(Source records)
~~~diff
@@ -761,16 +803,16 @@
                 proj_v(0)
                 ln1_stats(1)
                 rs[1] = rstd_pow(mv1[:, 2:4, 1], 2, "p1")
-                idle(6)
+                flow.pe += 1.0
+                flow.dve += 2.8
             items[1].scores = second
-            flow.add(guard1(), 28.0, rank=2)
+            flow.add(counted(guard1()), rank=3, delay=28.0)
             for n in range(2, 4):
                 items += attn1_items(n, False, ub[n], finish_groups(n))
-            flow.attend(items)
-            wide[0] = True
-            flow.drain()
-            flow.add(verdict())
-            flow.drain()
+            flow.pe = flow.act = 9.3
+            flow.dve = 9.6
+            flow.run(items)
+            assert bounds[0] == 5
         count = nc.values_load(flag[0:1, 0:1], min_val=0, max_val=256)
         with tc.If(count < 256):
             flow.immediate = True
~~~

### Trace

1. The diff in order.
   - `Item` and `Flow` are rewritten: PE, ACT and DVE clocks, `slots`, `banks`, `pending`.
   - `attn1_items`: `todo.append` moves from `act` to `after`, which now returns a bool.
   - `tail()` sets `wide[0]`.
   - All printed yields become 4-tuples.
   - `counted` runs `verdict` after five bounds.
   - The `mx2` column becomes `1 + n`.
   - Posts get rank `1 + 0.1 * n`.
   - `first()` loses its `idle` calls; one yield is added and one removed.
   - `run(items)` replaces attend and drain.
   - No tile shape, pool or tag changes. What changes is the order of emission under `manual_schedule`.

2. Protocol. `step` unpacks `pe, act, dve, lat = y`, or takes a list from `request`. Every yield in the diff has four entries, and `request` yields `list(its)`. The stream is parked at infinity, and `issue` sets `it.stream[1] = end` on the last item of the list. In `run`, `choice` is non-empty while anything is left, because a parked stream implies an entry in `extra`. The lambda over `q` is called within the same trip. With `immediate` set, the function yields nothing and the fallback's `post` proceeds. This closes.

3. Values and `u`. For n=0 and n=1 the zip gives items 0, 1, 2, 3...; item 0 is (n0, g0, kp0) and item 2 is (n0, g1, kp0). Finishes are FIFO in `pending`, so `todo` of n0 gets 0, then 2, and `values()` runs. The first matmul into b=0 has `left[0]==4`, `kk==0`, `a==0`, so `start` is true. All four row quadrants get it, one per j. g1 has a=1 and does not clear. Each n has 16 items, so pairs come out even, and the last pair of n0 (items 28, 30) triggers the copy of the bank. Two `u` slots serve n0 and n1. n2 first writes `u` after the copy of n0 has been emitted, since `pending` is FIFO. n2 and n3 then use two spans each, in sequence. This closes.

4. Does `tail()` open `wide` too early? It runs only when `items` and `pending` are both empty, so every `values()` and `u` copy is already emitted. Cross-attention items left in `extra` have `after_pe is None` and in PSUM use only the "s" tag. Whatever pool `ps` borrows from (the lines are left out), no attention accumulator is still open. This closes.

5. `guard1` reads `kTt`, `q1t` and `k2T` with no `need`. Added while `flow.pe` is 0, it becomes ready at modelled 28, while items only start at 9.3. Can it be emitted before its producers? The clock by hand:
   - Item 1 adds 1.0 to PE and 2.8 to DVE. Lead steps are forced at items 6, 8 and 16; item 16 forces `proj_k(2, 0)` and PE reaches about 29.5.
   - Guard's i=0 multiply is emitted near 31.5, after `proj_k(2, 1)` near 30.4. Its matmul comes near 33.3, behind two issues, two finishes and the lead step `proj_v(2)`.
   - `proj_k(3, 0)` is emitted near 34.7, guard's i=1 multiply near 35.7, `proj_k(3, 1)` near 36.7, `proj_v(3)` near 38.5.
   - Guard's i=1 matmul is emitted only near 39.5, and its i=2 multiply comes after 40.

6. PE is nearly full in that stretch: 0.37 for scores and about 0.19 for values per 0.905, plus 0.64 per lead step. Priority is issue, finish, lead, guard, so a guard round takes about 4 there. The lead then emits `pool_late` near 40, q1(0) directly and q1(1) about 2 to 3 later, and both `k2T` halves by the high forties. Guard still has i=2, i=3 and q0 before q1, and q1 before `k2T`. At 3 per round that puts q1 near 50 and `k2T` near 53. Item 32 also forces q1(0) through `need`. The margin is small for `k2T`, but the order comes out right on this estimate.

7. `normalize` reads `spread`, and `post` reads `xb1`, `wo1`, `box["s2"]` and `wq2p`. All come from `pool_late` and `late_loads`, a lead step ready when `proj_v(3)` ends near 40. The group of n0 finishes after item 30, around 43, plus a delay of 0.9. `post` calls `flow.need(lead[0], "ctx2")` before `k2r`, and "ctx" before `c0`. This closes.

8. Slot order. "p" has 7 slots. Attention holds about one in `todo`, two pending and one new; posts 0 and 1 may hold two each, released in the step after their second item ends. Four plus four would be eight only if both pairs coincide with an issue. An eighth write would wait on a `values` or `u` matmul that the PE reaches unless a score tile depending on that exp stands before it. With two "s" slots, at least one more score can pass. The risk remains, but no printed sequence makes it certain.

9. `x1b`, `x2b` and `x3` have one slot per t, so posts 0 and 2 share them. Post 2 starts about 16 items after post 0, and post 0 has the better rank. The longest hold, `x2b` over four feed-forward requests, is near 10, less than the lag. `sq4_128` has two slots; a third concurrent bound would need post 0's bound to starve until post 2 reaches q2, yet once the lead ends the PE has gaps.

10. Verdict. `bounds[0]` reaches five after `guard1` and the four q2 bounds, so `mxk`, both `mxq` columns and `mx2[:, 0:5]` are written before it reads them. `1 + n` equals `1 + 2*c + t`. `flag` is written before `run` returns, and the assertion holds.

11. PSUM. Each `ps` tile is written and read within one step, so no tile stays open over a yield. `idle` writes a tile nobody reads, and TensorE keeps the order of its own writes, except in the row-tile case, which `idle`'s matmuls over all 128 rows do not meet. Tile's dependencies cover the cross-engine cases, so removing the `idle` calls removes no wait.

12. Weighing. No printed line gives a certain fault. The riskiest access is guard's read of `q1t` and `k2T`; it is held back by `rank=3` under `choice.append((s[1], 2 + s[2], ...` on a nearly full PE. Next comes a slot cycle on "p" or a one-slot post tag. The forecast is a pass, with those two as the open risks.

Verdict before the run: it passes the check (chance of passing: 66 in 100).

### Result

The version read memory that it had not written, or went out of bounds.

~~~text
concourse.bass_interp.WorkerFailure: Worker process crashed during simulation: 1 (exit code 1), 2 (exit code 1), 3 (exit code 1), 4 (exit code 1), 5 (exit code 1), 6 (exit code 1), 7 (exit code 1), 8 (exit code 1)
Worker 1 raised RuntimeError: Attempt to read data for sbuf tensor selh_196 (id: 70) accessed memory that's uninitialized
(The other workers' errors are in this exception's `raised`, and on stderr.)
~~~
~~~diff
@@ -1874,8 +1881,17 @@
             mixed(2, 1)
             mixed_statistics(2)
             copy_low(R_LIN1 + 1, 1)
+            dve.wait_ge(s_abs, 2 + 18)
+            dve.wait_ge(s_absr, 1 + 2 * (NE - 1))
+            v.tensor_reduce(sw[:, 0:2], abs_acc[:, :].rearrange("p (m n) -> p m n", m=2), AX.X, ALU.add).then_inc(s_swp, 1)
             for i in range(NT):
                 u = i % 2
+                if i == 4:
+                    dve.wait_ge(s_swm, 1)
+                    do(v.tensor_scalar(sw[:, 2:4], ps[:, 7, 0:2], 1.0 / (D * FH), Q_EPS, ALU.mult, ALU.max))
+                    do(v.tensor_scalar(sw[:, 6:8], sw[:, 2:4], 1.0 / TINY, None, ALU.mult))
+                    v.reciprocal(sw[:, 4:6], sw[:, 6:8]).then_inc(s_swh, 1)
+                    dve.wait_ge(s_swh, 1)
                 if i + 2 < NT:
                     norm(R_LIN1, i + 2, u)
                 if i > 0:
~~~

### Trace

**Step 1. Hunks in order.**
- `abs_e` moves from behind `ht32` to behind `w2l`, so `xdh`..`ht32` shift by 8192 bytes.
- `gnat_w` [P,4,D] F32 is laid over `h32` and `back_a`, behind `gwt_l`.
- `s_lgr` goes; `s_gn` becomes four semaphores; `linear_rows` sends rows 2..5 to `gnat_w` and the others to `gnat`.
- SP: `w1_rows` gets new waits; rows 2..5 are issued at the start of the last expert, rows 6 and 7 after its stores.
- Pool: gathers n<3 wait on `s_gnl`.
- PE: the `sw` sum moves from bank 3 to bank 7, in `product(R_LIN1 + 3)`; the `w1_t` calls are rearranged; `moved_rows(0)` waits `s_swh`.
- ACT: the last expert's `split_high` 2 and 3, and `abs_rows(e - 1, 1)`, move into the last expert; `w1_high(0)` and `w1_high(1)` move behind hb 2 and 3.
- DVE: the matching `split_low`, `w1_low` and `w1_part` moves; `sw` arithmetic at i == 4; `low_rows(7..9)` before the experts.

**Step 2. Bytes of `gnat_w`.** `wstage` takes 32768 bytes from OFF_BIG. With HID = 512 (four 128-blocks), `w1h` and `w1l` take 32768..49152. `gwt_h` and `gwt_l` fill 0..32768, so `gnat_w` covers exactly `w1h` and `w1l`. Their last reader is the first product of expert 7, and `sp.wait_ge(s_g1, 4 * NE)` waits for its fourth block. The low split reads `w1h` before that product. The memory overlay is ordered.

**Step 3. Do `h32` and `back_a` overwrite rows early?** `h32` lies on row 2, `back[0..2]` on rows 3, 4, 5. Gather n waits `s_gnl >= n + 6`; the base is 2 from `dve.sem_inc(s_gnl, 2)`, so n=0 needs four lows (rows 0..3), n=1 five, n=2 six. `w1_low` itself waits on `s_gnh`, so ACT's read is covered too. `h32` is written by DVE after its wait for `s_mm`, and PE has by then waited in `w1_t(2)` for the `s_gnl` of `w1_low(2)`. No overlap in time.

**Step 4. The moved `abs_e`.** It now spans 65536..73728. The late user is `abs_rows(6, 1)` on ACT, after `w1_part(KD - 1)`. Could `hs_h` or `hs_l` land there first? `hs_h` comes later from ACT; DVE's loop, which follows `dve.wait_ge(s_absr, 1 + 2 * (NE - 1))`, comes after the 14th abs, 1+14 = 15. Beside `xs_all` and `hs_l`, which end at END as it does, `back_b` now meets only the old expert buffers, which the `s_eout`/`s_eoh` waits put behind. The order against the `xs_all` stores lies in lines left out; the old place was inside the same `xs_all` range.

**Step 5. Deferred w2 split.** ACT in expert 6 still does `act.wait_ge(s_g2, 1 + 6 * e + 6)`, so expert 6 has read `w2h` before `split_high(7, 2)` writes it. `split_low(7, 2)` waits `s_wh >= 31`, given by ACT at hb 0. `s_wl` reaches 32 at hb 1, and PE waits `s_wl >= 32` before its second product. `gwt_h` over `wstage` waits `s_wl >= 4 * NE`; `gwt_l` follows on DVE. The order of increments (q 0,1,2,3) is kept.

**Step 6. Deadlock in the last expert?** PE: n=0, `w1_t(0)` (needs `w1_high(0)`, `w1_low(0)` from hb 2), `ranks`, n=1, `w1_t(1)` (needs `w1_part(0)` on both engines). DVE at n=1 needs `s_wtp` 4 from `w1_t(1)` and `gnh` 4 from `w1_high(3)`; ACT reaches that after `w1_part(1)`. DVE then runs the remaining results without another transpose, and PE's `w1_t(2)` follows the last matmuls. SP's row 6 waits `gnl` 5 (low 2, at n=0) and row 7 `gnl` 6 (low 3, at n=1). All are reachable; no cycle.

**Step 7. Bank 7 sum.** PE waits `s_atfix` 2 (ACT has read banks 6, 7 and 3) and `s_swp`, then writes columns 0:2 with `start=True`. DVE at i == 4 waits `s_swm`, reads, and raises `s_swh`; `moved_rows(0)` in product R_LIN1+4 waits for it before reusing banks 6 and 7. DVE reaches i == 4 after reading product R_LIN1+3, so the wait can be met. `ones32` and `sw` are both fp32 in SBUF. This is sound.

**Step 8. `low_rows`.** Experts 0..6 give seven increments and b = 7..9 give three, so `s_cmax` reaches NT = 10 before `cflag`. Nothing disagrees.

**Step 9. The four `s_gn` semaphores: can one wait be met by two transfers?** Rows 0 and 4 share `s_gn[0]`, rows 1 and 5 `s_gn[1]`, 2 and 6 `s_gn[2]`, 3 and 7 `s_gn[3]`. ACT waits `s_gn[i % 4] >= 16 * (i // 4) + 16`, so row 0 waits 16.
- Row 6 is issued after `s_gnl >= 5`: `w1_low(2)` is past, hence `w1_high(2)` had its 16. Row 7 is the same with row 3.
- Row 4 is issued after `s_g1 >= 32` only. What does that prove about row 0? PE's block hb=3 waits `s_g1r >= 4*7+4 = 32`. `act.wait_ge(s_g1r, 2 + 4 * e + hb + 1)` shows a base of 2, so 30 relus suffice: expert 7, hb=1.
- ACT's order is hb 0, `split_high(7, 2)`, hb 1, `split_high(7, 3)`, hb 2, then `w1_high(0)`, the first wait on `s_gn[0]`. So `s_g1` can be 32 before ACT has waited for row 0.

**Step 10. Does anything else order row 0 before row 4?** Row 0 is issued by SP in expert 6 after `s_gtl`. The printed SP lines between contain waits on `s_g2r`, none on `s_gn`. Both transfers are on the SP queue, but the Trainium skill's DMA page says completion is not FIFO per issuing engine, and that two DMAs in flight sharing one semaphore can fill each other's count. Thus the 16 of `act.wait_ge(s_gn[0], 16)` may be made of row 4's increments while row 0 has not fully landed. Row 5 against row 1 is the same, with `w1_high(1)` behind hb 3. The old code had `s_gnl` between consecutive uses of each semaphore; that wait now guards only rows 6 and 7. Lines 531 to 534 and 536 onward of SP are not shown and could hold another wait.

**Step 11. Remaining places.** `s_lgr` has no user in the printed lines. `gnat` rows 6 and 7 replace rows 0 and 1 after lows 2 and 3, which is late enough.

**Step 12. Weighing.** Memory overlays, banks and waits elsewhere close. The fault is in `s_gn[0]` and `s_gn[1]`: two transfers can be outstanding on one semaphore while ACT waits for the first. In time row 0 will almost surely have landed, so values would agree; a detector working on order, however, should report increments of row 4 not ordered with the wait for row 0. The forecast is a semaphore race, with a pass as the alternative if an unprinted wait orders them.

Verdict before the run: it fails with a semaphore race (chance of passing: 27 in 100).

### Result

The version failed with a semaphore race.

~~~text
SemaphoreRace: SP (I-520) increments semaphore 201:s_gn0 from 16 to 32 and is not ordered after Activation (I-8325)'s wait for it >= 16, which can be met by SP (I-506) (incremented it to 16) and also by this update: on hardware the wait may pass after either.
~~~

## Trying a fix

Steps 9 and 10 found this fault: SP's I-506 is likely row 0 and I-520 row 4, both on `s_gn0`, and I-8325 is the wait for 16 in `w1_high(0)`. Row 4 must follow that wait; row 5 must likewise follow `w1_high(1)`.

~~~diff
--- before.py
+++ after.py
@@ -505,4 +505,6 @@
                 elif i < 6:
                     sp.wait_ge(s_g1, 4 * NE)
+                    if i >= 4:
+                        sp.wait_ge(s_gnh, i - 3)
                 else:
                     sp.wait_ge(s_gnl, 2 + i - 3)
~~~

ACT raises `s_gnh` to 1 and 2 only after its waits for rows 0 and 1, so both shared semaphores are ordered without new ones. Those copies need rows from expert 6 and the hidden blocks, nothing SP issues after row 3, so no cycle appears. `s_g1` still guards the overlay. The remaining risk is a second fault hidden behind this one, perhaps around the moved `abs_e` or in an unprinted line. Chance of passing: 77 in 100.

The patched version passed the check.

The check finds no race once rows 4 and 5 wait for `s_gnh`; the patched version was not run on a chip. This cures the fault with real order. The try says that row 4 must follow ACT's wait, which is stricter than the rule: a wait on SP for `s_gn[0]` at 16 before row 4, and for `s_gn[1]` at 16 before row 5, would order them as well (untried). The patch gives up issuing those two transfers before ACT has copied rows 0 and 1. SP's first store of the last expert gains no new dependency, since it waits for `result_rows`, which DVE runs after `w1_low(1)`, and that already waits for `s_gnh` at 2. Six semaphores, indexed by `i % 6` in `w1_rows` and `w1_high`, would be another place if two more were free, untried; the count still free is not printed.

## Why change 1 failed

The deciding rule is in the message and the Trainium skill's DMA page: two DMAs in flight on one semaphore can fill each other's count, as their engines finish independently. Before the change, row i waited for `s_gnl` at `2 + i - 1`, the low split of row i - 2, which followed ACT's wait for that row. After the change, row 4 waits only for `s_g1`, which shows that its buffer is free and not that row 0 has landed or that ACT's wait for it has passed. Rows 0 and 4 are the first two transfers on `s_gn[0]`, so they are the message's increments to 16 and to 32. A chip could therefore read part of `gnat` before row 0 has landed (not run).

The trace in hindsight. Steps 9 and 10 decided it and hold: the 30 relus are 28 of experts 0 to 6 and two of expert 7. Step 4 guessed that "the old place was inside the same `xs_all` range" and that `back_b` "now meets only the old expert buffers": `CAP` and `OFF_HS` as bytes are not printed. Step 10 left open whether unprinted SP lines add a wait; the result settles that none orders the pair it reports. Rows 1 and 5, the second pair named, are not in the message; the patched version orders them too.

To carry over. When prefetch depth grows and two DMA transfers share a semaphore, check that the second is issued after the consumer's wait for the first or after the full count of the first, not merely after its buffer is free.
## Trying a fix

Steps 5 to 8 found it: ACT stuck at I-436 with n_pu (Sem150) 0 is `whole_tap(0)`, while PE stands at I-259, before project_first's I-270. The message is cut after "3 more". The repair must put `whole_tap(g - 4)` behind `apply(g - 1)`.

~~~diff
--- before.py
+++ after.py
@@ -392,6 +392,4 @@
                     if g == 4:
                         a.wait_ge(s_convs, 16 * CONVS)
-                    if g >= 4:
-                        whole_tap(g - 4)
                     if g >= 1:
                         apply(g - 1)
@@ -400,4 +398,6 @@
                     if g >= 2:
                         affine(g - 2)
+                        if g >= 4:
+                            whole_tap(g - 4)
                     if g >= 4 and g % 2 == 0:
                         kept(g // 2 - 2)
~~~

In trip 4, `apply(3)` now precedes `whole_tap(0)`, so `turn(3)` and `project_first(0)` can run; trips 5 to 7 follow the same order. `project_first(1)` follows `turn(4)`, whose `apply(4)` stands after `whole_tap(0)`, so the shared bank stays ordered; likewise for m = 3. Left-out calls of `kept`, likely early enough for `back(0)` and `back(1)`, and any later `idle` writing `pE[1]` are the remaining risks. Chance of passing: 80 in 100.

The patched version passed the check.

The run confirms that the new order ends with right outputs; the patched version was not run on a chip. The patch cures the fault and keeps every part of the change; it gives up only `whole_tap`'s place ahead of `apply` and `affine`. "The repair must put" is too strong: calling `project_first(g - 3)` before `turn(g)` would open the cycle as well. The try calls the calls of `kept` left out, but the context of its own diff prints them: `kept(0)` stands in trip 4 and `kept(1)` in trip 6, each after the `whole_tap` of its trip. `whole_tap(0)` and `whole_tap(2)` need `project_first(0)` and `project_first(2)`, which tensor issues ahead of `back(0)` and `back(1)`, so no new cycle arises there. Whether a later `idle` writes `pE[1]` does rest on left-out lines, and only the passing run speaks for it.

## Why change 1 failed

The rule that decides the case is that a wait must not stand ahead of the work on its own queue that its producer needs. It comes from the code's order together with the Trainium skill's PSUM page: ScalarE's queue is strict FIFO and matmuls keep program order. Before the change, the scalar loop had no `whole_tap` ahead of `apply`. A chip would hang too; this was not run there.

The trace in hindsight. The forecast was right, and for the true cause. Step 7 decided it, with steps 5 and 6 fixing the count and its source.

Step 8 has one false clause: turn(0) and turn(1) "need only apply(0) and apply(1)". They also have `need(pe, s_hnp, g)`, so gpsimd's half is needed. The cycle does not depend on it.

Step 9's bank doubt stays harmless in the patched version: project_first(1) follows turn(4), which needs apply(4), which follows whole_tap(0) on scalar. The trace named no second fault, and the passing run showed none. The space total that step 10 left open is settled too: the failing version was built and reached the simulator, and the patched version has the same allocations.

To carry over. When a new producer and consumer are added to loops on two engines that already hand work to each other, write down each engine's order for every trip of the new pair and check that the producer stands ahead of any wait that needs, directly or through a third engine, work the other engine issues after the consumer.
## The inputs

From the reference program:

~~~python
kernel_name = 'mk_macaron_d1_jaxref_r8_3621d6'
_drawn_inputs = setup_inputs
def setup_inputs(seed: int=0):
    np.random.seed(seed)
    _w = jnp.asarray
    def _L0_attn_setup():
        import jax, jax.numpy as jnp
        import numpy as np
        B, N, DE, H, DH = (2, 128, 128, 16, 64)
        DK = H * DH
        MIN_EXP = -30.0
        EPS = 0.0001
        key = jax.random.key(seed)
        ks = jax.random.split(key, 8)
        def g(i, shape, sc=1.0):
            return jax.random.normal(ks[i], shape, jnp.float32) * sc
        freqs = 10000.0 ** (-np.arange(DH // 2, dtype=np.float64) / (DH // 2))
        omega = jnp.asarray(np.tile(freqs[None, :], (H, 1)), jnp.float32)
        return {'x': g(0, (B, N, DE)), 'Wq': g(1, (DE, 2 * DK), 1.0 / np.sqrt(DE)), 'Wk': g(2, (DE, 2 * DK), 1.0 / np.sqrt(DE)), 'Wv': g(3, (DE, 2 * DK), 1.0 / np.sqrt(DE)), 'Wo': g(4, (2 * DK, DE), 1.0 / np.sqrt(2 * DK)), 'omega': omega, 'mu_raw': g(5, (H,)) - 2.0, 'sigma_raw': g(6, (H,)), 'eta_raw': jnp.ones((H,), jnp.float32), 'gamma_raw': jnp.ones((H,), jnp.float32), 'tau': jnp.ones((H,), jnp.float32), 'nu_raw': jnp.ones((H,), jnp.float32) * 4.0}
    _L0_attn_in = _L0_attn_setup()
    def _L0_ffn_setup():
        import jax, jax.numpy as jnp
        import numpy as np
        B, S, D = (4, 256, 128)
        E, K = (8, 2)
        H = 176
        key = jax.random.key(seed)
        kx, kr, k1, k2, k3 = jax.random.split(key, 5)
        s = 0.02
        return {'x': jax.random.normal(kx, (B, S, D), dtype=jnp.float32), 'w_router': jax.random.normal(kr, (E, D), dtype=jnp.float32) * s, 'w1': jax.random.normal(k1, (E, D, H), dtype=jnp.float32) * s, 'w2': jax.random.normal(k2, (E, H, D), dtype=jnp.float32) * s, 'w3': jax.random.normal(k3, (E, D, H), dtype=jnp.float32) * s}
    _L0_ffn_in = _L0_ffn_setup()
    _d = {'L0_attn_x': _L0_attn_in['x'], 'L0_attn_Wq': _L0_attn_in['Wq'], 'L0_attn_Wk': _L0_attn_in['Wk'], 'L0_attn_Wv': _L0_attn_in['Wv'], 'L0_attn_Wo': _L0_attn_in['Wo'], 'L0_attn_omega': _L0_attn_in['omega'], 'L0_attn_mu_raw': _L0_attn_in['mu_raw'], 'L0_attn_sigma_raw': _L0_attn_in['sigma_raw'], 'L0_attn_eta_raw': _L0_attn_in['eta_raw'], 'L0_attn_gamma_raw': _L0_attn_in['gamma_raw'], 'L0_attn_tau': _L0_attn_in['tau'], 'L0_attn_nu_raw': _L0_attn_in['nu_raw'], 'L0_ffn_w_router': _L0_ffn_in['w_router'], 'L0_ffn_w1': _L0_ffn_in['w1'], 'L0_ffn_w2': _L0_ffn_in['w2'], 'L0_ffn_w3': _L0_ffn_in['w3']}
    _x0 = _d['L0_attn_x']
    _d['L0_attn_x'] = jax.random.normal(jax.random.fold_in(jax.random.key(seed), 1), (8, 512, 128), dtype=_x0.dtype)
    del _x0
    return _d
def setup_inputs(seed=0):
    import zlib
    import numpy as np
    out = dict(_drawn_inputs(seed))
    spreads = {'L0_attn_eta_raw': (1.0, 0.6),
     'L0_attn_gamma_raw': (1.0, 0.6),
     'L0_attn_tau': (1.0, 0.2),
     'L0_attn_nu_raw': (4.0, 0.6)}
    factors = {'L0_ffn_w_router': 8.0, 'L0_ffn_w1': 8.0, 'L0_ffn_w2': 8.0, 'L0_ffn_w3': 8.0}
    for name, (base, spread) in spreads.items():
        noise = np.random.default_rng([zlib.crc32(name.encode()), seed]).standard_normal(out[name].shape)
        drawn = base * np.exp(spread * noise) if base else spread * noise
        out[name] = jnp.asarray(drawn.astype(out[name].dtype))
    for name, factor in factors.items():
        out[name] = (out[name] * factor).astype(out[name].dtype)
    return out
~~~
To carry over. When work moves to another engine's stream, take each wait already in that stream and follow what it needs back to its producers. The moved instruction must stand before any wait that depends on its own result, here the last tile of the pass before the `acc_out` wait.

◆ Assignment: Go through the data above and copy each line in which "raised" appears.

◆ Completed task:
Worker 1 raised RuntimeError: Attempt to read data for sbuf tensor selh_196 (id: 70) accessed memory that's uninitialized
(The other workers' errors are in this exception's `raised`, and on stderr.)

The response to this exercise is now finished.